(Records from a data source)
"""

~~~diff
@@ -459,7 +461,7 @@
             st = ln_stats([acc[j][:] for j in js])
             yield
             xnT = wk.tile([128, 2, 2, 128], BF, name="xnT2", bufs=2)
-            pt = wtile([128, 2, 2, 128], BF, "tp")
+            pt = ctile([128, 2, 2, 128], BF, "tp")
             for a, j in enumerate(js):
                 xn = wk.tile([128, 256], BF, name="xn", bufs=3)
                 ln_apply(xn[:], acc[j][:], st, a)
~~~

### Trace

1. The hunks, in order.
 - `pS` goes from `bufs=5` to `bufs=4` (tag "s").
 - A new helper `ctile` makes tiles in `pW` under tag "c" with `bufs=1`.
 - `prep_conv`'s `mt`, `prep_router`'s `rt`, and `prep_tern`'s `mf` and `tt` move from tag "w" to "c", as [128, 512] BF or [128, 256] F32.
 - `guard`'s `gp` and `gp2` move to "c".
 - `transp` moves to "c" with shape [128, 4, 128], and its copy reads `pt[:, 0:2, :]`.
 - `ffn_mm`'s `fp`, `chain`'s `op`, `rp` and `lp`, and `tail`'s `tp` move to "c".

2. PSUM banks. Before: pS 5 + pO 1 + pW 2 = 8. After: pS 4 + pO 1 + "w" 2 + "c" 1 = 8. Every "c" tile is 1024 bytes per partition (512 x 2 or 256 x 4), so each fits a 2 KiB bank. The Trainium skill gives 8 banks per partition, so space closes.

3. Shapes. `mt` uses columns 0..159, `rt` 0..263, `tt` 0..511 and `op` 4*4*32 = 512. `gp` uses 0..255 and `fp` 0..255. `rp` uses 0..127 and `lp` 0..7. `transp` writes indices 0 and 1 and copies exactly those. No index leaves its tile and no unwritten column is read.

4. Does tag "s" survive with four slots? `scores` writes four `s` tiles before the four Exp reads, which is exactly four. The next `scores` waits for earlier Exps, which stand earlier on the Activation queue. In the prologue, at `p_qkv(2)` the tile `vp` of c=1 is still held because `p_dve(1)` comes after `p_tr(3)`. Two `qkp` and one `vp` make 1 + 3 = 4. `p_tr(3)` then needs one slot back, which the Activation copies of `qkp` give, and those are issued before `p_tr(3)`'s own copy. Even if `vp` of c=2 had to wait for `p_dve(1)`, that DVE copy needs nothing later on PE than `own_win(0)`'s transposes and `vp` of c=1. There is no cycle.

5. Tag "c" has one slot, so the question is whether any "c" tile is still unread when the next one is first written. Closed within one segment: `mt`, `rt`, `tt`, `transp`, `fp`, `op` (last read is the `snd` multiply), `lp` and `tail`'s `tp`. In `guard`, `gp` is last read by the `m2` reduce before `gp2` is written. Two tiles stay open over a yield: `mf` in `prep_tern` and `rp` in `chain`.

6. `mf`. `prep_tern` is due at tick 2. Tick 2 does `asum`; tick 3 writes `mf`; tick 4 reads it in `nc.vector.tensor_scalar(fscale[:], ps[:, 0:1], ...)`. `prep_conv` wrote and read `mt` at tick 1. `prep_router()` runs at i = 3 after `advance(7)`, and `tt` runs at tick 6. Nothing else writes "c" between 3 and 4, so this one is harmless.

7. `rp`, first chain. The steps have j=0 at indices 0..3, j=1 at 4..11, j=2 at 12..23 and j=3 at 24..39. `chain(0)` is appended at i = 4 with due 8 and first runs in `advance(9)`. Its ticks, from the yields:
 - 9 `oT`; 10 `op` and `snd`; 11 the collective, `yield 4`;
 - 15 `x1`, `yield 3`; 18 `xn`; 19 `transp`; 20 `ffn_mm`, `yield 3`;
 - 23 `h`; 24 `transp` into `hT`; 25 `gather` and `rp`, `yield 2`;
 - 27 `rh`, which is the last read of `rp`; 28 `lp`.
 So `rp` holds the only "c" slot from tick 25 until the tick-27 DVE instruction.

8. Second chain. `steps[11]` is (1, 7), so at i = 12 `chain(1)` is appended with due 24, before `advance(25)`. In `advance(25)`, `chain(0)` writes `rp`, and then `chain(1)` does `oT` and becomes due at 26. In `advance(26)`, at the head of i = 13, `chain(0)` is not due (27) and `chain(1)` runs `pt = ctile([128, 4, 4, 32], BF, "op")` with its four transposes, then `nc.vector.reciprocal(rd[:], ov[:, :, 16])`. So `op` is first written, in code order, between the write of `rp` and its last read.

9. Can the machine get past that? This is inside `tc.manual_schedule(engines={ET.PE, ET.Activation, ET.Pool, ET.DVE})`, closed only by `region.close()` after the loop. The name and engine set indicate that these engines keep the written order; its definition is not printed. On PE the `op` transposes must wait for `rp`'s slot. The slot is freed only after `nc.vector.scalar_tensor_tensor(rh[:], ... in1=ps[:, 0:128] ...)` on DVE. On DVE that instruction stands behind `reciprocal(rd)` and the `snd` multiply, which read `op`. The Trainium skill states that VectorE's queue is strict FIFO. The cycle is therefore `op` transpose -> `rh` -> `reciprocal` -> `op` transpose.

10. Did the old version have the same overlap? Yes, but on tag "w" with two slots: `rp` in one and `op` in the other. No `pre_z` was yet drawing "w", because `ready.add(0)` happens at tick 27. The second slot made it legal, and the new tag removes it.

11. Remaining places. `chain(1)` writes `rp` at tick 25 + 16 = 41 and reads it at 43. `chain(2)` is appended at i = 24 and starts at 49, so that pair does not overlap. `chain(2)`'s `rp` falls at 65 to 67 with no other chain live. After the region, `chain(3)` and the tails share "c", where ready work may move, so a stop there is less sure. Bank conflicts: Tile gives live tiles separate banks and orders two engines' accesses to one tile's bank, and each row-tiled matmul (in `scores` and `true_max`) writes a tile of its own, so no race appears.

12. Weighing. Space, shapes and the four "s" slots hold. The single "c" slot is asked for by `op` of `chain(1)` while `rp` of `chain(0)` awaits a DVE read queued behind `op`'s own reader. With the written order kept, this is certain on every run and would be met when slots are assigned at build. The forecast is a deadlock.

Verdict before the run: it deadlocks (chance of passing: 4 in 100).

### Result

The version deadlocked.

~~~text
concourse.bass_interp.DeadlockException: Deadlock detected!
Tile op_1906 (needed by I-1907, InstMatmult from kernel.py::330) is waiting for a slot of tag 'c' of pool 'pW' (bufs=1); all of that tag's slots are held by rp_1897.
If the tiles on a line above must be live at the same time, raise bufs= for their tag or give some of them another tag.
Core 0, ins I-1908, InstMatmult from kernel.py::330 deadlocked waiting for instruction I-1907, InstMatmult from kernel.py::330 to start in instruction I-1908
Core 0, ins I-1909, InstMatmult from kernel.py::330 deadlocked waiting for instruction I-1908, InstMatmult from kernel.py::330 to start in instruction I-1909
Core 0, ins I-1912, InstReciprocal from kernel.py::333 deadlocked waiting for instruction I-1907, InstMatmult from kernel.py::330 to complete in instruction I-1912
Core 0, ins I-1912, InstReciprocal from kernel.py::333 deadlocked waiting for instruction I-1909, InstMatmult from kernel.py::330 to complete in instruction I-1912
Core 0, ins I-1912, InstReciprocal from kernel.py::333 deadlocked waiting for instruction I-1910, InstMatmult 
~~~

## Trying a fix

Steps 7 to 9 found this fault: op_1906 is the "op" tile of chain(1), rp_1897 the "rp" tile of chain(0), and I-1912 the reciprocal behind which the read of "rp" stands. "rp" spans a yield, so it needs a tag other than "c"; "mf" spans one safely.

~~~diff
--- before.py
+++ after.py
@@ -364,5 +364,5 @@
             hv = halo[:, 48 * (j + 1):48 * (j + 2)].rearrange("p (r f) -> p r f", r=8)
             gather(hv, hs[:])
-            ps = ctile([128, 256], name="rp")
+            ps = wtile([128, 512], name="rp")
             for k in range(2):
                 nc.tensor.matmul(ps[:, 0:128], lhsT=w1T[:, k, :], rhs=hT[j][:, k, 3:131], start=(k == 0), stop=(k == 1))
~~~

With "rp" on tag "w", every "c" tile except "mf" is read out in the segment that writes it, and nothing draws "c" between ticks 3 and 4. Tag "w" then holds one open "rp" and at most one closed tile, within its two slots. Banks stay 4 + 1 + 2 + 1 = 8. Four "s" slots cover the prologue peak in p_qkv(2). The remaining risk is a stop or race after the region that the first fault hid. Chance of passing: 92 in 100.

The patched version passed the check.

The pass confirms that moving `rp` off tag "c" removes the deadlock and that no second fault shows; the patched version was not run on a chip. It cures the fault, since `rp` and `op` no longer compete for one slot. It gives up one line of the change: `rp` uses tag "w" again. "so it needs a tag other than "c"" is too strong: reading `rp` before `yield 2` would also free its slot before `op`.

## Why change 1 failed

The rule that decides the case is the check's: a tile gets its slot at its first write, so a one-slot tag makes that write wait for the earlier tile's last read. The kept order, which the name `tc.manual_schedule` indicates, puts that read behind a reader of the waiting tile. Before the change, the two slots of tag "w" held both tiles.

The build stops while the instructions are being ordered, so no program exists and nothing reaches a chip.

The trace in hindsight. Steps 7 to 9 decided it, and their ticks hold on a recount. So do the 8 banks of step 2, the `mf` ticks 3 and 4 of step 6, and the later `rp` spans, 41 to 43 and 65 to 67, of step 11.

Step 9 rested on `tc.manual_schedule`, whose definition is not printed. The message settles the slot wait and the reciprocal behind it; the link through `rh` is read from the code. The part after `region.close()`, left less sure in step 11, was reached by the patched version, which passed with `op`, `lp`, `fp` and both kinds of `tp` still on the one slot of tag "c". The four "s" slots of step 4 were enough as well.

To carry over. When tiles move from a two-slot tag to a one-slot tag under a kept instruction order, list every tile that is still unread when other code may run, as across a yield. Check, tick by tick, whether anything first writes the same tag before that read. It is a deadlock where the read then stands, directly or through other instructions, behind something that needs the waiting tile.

"""

## Work instruction
From the records above, reproduce exactly the lines from the one with "column is read." to the one with "one is harmless.", both included, and no others.

## Task result
3. Shapes. `mt` uses columns 0..159, `rt` 0..263, `tt` 0..511 and `op` 4*4*32 = 512. `gp` uses 0..255 and `fp` 0..255. `rp` uses 0..127 and `lp` 0..7. `transp` writes indices 0 and 1 and copies exactly those. No index leaves its tile and no unwritten column is read.

4. Does tag "s" survive with four slots? `scores` writes four `s` tiles before the four Exp reads, which is exactly four. The next `scores` waits for earlier Exps, which stand earlier on the Activation queue. In the prologue, at `p_qkv(2)` the tile `vp` of c=1 is still held because `p_dve(1)` comes after `p_tr(3)`. Two `qkp` and one `vp` make 1 + 3 = 4. `p_tr(3)` then needs one slot back, which the Activation copies of `qkp` give, and those are issued before `p_tr(3)`'s own copy. Even if `vp` of c=2 had to wait for `p_dve(1)`, that DVE copy needs nothing later on PE than `own_win(0)`'s transposes and `vp` of c=1. There is no cycle.

5. Tag "c" has one slot, so the question is whether any "c" tile is still unread when the next one is first written. Closed within one segment: `mt`, `rt`, `tt`, `transp`, `fp`, `op` (last read is the `snd` multiply), `lp` and `tail`'s `tp`. In `guard`, `gp` is last read by the `m2` reduce before `gp2` is written. Two tiles stay open over a yield: `mf` in `prep_tern` and `rp` in `chain`.

6. `mf`. `prep_tern` is due at tick 2. Tick 2 does `asum`; tick 3 writes `mf`; tick 4 reads it in `nc.vector.tensor_scalar(fscale[:], ps[:, 0:1], ...)`. `prep_conv` wrote and read `mt` at tick 1. `prep_router()` runs at i = 3 after `advance(7)`, and `tt` runs at tick 6. Nothing else writes "c" between 3 and 4, so this one is harmless.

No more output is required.